The recent developments in Armenia’s tax policy are often presented as an “evolution” — a process of introducing modern methods and modernizing the system. However, this process is frequently not accompanied by a strengthening of economic policy and is moving in a dangerous direction, deepening the mismatch between tax administration and the real economy.
Evolution With a Negative Logic
According to former Chairman of the State Revenue Committee Davit Ananyan, tax collection and ensuring budget revenues are ongoing processes with clearly defined tools. However, their effectiveness largely depends on the state of the economic environment.
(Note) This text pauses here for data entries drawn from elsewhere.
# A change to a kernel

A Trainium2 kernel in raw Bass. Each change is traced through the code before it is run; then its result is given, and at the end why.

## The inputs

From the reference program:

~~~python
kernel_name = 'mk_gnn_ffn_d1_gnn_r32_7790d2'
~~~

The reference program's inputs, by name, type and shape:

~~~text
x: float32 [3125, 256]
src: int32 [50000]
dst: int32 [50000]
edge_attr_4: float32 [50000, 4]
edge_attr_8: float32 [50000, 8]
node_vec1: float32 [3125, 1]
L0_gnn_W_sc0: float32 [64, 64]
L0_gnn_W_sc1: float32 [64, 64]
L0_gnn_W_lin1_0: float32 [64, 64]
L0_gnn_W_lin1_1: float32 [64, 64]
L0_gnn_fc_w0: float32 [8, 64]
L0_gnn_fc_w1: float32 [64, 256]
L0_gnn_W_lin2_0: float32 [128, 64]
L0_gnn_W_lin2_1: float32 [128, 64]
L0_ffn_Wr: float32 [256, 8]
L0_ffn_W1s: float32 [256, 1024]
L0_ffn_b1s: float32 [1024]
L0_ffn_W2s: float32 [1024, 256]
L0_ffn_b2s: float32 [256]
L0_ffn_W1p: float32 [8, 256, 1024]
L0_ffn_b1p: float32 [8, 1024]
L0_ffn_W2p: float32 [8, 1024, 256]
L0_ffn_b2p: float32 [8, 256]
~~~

“Tax collection and ensuring budget revenues are continuous processes that must proceed within the logic of economic development. When the economic environment does not develop sufficiently, but tax collection indicators remain unchanged and assume annual growth, tax administration starts moving in a stricter direction,” Ananyan notes.
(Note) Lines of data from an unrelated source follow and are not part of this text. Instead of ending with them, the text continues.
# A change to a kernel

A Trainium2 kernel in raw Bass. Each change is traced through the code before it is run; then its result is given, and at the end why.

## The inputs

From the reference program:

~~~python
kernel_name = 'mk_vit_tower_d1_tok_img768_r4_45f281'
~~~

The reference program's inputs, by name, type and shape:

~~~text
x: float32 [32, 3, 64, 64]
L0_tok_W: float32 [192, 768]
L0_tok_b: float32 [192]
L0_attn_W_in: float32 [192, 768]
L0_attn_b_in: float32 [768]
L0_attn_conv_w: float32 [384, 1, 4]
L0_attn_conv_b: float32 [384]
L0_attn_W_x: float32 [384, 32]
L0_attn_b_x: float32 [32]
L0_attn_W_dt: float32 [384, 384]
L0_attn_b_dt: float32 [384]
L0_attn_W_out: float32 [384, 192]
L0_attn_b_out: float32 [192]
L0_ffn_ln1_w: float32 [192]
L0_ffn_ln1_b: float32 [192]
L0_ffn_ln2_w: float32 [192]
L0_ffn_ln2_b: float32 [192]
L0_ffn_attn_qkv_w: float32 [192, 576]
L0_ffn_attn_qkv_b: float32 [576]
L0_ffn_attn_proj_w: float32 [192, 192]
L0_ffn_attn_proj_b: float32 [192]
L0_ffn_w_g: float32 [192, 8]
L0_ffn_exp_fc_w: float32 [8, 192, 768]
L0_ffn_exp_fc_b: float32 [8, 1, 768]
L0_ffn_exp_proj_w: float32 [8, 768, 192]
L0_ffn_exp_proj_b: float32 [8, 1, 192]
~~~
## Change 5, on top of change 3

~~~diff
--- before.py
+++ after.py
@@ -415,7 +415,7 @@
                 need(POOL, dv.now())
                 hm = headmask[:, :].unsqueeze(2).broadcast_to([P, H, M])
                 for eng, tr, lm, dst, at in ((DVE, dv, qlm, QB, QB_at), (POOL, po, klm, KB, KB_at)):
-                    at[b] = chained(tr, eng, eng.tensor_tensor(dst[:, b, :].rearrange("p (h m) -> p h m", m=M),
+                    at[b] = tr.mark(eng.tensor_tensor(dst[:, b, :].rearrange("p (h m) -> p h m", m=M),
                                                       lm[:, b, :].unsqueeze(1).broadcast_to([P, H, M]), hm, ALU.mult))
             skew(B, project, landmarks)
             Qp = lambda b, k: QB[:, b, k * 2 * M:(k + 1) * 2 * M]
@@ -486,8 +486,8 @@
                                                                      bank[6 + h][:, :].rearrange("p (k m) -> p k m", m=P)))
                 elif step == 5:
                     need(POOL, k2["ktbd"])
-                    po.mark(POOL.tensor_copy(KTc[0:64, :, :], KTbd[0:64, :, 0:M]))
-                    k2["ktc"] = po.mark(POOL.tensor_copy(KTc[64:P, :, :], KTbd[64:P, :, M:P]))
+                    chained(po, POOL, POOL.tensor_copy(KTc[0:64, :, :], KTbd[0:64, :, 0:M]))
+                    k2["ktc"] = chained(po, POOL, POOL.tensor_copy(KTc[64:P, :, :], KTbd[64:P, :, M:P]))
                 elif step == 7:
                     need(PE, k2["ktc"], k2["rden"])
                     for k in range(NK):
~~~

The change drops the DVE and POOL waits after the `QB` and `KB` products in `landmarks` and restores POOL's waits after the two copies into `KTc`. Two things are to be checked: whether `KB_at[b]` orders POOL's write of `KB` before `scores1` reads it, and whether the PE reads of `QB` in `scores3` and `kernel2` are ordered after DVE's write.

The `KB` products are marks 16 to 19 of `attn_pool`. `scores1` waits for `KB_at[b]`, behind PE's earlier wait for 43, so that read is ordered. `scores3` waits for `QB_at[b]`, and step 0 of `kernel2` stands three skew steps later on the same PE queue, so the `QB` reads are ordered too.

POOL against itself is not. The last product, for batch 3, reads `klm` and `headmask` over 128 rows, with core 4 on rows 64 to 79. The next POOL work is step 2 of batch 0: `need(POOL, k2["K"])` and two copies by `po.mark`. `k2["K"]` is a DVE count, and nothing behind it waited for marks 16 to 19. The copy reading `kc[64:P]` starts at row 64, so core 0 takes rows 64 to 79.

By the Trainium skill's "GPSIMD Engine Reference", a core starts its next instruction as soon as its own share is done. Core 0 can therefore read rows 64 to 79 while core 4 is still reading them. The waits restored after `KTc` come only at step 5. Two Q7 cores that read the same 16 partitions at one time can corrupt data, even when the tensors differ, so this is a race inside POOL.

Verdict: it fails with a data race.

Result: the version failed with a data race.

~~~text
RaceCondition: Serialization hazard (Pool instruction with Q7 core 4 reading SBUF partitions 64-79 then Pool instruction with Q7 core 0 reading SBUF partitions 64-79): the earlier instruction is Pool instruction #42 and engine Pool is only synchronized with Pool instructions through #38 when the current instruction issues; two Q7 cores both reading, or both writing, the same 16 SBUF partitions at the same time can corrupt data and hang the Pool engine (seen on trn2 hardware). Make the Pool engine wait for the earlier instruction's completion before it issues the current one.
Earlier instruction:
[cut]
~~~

He explains that in such a situation, tax authorities are forced to apply harsher mechanisms, regardless of the real economic potential. If political instability is added to this, the use of operational and investigative methods by tax bodies sometimes acquires not only economic but also political overtones.
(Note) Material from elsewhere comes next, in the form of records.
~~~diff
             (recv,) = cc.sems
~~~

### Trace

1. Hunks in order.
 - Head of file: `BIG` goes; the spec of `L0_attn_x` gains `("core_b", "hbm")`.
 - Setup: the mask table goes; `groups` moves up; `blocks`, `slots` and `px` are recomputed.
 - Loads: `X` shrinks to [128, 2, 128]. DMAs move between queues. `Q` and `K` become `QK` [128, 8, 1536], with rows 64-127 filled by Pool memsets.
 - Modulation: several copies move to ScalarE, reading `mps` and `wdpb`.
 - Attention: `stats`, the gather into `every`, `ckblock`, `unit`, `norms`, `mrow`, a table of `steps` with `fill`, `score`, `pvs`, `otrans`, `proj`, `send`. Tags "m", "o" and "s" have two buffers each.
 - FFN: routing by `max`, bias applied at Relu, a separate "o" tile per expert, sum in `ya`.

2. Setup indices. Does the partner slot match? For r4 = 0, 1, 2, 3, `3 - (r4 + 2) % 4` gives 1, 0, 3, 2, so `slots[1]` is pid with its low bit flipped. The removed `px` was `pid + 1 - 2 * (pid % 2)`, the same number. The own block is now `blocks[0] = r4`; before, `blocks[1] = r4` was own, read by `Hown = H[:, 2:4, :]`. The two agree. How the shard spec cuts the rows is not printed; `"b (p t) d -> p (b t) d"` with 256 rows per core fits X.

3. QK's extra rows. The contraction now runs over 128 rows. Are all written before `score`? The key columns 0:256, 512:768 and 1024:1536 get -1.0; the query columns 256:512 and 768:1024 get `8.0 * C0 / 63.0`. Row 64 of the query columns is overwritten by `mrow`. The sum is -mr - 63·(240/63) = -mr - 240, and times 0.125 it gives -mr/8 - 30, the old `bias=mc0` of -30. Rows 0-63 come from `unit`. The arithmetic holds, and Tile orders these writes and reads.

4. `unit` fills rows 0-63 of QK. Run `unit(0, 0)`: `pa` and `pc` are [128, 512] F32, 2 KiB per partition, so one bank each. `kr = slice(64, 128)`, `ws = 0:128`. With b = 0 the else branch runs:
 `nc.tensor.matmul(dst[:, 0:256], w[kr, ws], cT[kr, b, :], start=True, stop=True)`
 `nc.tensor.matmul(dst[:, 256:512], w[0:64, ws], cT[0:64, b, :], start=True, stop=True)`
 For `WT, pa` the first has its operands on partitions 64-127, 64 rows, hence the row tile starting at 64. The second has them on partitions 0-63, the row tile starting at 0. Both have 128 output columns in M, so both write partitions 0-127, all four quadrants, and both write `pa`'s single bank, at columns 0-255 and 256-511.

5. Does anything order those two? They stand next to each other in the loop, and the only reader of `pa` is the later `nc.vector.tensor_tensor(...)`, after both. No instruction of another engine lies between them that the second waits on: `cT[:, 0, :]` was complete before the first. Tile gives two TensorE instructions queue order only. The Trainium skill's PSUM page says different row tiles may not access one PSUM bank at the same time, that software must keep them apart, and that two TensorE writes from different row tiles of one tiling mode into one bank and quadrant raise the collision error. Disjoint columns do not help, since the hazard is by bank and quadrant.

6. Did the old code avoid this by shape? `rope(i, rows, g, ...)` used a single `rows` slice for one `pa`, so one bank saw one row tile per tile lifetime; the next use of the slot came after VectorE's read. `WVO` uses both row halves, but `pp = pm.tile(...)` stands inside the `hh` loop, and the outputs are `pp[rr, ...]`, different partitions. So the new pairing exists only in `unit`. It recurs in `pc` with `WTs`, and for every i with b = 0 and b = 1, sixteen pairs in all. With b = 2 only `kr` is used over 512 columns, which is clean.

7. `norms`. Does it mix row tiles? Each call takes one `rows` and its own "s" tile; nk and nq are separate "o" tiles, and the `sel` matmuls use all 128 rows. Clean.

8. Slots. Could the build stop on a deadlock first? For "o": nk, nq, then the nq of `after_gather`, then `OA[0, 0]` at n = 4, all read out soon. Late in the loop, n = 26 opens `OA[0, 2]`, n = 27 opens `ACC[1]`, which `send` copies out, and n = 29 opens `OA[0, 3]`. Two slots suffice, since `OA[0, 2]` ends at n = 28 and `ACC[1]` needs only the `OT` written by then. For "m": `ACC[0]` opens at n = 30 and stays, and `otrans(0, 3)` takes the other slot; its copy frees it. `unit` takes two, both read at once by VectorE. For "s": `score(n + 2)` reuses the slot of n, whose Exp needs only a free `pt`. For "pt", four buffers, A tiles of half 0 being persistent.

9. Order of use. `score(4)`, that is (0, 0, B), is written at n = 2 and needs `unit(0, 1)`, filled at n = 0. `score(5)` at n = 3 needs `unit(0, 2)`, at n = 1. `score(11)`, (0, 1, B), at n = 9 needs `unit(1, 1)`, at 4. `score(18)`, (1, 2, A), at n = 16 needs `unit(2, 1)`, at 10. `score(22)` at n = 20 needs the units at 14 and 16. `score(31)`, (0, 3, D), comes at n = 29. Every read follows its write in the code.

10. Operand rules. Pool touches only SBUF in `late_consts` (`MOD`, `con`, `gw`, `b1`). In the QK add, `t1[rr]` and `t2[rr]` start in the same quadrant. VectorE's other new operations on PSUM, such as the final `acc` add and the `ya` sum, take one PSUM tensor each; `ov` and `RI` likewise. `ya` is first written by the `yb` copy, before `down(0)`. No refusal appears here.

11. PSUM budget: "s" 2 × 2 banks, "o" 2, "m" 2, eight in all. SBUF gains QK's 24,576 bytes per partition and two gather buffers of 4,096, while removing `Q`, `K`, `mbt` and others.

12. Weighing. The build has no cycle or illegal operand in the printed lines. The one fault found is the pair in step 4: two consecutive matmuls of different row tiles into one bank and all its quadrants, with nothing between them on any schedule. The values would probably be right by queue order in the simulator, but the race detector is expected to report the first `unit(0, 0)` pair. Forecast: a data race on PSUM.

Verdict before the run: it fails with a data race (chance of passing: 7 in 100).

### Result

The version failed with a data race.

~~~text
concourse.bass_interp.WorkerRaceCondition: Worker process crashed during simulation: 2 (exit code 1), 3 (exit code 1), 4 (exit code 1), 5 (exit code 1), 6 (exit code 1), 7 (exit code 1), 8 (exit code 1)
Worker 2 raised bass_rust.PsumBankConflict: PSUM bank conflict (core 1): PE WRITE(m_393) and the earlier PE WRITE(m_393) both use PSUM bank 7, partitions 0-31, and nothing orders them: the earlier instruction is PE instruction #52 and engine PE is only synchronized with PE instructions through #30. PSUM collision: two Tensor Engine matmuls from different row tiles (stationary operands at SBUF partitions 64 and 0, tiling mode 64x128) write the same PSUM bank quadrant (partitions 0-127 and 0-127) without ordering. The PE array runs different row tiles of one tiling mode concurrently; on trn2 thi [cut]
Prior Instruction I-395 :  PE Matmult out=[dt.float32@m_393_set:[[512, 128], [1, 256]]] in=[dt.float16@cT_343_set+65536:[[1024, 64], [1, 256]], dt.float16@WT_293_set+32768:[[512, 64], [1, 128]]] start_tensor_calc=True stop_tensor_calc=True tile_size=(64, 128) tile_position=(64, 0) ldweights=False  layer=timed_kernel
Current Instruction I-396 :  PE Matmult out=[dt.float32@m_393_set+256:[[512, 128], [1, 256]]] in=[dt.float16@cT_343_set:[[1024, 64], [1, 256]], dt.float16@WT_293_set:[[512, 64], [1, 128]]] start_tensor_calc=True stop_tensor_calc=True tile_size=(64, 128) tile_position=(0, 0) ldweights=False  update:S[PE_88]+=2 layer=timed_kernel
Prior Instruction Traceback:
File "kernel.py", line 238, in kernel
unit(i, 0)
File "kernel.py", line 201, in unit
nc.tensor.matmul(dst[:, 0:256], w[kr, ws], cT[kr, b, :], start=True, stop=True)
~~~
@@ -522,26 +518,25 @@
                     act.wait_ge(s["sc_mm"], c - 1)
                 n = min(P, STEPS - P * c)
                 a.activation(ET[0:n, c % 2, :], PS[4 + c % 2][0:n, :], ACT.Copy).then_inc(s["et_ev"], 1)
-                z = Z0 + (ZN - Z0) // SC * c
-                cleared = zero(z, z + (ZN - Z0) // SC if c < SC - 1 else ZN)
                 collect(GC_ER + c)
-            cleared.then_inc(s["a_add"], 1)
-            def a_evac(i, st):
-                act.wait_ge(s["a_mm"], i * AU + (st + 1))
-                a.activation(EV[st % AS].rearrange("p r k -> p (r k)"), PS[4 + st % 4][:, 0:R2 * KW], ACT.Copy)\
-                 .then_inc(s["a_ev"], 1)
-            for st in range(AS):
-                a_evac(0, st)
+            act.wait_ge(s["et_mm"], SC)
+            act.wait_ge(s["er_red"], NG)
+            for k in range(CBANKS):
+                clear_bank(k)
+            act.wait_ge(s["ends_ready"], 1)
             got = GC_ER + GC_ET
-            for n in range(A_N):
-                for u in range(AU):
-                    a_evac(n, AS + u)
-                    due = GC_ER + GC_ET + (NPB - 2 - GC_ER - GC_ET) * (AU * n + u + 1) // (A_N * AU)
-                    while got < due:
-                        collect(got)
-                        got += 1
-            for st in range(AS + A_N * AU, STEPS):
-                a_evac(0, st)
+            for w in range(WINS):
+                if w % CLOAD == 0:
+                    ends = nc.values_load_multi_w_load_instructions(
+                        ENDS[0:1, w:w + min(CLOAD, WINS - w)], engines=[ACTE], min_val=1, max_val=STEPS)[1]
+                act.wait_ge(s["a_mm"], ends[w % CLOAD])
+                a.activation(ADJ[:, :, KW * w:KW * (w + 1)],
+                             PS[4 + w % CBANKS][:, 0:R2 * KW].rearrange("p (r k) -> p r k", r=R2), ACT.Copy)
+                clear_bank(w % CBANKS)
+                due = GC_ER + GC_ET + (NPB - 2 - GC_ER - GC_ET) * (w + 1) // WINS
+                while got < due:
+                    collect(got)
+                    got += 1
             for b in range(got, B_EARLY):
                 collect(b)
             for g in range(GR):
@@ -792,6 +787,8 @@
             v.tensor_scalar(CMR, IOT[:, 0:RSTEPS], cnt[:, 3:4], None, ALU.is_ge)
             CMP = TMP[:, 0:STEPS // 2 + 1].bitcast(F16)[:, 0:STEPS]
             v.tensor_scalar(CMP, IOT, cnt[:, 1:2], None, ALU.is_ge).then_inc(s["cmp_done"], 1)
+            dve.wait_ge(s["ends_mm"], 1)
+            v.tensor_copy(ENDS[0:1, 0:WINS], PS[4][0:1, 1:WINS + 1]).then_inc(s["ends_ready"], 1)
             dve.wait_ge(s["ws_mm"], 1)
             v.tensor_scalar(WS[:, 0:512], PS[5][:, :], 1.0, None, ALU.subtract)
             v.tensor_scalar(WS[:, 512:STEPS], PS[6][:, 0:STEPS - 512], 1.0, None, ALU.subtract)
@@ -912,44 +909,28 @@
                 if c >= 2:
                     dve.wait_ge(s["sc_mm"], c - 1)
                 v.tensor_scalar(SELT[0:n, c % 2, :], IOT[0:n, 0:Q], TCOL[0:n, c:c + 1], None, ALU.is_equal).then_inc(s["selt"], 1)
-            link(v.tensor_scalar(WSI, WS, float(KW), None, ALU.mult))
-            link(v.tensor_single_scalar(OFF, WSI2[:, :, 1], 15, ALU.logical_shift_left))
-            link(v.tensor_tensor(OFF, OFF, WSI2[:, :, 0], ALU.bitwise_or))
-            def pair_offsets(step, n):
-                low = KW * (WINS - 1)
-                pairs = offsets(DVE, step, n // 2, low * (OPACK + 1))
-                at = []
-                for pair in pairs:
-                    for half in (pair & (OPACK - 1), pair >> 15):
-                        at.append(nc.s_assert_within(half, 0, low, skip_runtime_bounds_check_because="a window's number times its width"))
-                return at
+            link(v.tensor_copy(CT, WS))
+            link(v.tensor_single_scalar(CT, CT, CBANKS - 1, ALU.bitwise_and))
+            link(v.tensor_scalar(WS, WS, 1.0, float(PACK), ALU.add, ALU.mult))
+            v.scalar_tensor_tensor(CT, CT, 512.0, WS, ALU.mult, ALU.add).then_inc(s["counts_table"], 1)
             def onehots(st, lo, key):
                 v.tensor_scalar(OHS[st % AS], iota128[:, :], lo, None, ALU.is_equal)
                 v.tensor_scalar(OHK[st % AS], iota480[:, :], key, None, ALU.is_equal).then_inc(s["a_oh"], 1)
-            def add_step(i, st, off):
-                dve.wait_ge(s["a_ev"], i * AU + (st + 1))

Promises Without Economic Potential
Ananyan compares the economic situation to a family structure:
“The country is like a big family. Leaders have promised that a certain amount of money will be collected, but the family’s real income potential does not reach that level. Nevertheless, they try to fulfill these promises regardless of the actual economic possibilities.”
As a result, a budgetary policy is formed in which indicators are set from the top down, without considering the structural characteristics of the economy and its real growth potential.
Consequently, tax authorities are forced to “collect” the promised amounts not through economic growth, but by tightening administrative measures.
Absence of Economic Policy as a Systemic Root
According to Ananyan, the problem is not limited to the tax sphere — it is deeper and connected to the actual absence of economic policy.
“Look, there is an economy, there is economic policy, and there is its macroeconomic component. Only after that should fiscal and tax policies come into play. This is a logical chain. When real economic policy is not pursued, macroeconomic, fiscal, and monetary policies operate only within their limited frameworks, without systemic connections,” he emphasizes.
The break in this chain leads to tax policy remaining without strategic direction and turning into a purely fiscal tool.
The Primacy of Fiscal Goals
When tax policy is deprived of an economic strategy, it focuses exclusively on ensuring budgetary indicators.
“For example, if fiscal policy has set that a certain percentage of GDP must be collected in taxes, tax authorities begin to implement strict administration to achieve that figure,” says Ananyan.
Within this approach, the following steps are taken: limiting the opportunities of microbusinesses, increasing pressure on those operating under the turnover tax regime, and raising the tax burden in various areas.
According to Ananyan, the recent tax changes are based solely on the pursuit of fiscal goals rather than on stimulating economic growth.
“We have an economic policy that exists only on paper — or does not exist at all. Fiscal policy is limited by its own rules, and tax policy pursues only the goal of ensuring revenue,” he concludes.